[Given entries]:
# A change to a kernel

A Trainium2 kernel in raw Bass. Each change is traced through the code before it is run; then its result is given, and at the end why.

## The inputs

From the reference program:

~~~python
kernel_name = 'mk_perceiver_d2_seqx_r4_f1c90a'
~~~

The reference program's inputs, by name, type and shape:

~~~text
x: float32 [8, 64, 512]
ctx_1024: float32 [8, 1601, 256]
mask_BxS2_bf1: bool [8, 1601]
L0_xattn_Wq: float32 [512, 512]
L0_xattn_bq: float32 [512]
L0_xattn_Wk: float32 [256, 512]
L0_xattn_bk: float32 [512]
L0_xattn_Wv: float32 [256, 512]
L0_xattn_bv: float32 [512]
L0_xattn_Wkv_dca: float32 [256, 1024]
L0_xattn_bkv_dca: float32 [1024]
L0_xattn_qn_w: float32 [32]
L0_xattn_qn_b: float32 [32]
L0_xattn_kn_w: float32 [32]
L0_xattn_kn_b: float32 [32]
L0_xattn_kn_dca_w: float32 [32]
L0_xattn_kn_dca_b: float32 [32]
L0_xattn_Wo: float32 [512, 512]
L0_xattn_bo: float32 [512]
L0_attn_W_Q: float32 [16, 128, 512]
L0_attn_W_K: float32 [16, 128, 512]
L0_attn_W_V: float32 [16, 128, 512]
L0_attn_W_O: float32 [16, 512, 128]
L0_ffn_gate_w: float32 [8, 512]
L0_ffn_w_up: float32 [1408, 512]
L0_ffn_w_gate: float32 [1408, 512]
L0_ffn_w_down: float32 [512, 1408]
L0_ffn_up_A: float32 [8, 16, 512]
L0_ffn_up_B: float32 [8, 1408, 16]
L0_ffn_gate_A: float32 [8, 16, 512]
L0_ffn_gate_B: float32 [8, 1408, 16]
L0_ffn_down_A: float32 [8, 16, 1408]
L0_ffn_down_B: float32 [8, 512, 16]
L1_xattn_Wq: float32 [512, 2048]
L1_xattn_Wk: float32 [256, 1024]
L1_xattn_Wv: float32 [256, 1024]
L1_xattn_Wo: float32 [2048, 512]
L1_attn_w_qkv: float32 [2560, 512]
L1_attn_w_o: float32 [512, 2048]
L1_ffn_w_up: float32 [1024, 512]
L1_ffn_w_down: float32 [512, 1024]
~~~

[About this task]: A single number is needed: the count of lines in the records that contain "program".

[Response for this exercise]: 2